Ron Wyden, the Democratic ranking member of the committee, said drugs did not become “outrageously expensive by accident”. “Drug prices are astronomically high because that’s where pharmaceutical companies and their investors want them,” he said.

Senator Wyden added that it was “morally repugnant” that some patients had to choose between drugs and food, while companies treated them as “ATMs”. “I think you and others in the industry are stonewalling on the key issue: reducing list prices,” he said.

Albert Bourla, the new chief executive of Pfizer, said the company would “not keep a single dollar” from the rebate reforms, while Pascal Soriot, chief executive of AstraZeneca, said removing the rebates would “definitely reduce list prices”.

But others stopped short of a complete endorsement. Jennifer Taubert, Johnson & Johnson’s executive vice-president, said she would like to ensure additional fees were not added to compensate for the loss of rebates. Olivier Brandicourt, chief executive of Sanofi, said that lower list prices must be linked to better access and affordability for the public. Kenneth Frazier, chief executive of Merck, said prices would come down if the system was changed so that no one company faced a disadvantage.

Mr Frazier said no company could “unilaterally lower list prices”, because they would be punished financially by the supply chain, but everyone needed to work to change the system. “We have a system where the poorest and the sickest are subsidising others,” he said.

The seven pharmaceuticals companies backed legislation to try to ensure that generic drugmakers have access to the samples they need to make the equivalent unbranded drugs.

But the pharma executives pushed back against a proposal from the Trump administration to peg US drug prices to an international price index, based on the prices paid by a selection of developed countries. They argued US patients often had access to innovative medicines long before those in other countries and the companies relied on US prices to fund research and development.

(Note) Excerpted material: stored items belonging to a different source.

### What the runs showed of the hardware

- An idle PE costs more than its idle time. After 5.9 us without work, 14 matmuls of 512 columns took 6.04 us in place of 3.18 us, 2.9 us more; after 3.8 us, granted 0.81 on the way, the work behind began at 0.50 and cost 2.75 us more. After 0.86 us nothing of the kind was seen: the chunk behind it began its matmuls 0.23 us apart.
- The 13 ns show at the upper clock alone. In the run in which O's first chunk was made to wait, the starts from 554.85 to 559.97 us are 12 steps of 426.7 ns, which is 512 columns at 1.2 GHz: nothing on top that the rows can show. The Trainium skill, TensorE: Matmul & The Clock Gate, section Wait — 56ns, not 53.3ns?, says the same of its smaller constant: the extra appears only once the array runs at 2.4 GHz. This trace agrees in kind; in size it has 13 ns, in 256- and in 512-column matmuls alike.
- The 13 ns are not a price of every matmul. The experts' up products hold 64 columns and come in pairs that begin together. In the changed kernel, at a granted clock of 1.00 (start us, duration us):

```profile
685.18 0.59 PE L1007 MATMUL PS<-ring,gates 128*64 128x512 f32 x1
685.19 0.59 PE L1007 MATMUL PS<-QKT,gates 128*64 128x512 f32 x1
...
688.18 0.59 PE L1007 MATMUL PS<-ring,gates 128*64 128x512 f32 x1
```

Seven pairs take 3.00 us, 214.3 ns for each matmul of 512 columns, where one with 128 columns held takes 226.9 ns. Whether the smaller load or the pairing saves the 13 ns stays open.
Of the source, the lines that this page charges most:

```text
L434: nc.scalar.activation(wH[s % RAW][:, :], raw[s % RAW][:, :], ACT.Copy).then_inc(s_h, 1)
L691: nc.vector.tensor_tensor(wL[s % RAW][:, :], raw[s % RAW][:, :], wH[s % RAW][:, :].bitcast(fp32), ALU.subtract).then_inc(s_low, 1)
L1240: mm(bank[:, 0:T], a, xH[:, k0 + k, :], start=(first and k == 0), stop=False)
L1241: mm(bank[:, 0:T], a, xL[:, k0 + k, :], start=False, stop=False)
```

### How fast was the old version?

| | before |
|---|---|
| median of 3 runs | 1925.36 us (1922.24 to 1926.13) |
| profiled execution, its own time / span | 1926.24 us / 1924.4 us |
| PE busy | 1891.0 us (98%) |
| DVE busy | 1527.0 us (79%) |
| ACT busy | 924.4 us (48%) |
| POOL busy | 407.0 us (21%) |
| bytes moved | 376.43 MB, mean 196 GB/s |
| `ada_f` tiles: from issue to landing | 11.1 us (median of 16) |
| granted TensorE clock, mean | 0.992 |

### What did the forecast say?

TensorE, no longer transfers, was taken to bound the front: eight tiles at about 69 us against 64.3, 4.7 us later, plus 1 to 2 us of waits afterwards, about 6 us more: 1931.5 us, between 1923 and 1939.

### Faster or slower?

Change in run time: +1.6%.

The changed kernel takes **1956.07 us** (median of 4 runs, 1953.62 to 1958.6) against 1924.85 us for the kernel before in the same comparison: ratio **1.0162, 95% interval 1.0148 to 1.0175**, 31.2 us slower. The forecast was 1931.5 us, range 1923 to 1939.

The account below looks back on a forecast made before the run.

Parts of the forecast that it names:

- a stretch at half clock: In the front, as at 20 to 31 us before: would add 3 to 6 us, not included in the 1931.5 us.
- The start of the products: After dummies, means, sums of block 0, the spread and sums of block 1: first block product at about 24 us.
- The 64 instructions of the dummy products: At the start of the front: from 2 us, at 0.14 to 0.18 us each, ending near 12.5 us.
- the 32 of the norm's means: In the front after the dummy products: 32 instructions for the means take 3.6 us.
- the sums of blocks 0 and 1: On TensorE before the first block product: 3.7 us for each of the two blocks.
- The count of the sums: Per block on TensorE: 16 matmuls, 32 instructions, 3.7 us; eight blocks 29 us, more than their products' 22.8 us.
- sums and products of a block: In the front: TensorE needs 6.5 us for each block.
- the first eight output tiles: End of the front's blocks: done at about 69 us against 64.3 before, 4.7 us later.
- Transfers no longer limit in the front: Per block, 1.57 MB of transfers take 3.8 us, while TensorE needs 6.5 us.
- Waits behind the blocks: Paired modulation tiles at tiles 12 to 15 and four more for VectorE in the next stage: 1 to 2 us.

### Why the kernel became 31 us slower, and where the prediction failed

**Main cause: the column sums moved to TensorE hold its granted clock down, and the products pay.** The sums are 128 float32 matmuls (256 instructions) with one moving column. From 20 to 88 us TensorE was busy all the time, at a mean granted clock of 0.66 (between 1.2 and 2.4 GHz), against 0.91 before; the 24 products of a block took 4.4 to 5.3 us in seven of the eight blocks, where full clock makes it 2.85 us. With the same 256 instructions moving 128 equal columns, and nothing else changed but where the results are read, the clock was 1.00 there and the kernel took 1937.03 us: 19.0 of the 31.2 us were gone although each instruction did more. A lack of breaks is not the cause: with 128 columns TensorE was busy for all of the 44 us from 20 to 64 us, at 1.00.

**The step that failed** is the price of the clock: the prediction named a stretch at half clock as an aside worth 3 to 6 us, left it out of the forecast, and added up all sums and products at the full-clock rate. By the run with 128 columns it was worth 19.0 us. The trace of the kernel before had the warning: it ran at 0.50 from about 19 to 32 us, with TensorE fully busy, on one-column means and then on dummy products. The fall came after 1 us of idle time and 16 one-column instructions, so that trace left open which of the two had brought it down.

Mr Bourla accused other developed countries of “free riding on American innovation”.

The drugmakers were split on a Democratic proposal that would force them to justify price increases before they raised the list price significantly, with Pfizer, Merck and Sanofi supporting it — but J&J saying it could cause problems in the supply chain.

Richard González, AbbVie’s chief executive, was forced to defend the company’s pricing of Humira, its blockbuster arthritis drug, and its efforts to keep the drug exclusive, rather than allowing biosimilars, the equivalent of generic drugs, to be sold in the US.

Senator Wyden said the price of Humira had doubled in six years and accused AbbVie of guarding the exclusivity of Humira “like Gollum with his ring”. He pointed out that a portion of Mr González’s bonus had been directly tied to sales of Humira.

Biosimilars for Humira are now available in Europe, but will not be available in the US until 2023. Senator Wyden accused AbbVie of “hosing the American consumer and giving breaks to people overseas”.

Asked whether AbbVie makes a profit on drugs that it sells in Germany and France, Mr González said it does. Senator Wyden responded: “If you can turn a profit in a country with dramatically lower prices . . . how is that not gouging the American consumer with high prices?”

Mr González said the price of Humira in the US played an “important role” in funding the company’s R&D. He added that the company had issued licences to several biosimilar makers to produce Humira.

Shares in AbbVie edged up slightly in midday trading in New York in an overall rising market, adding 0.4 per cent to $80.63.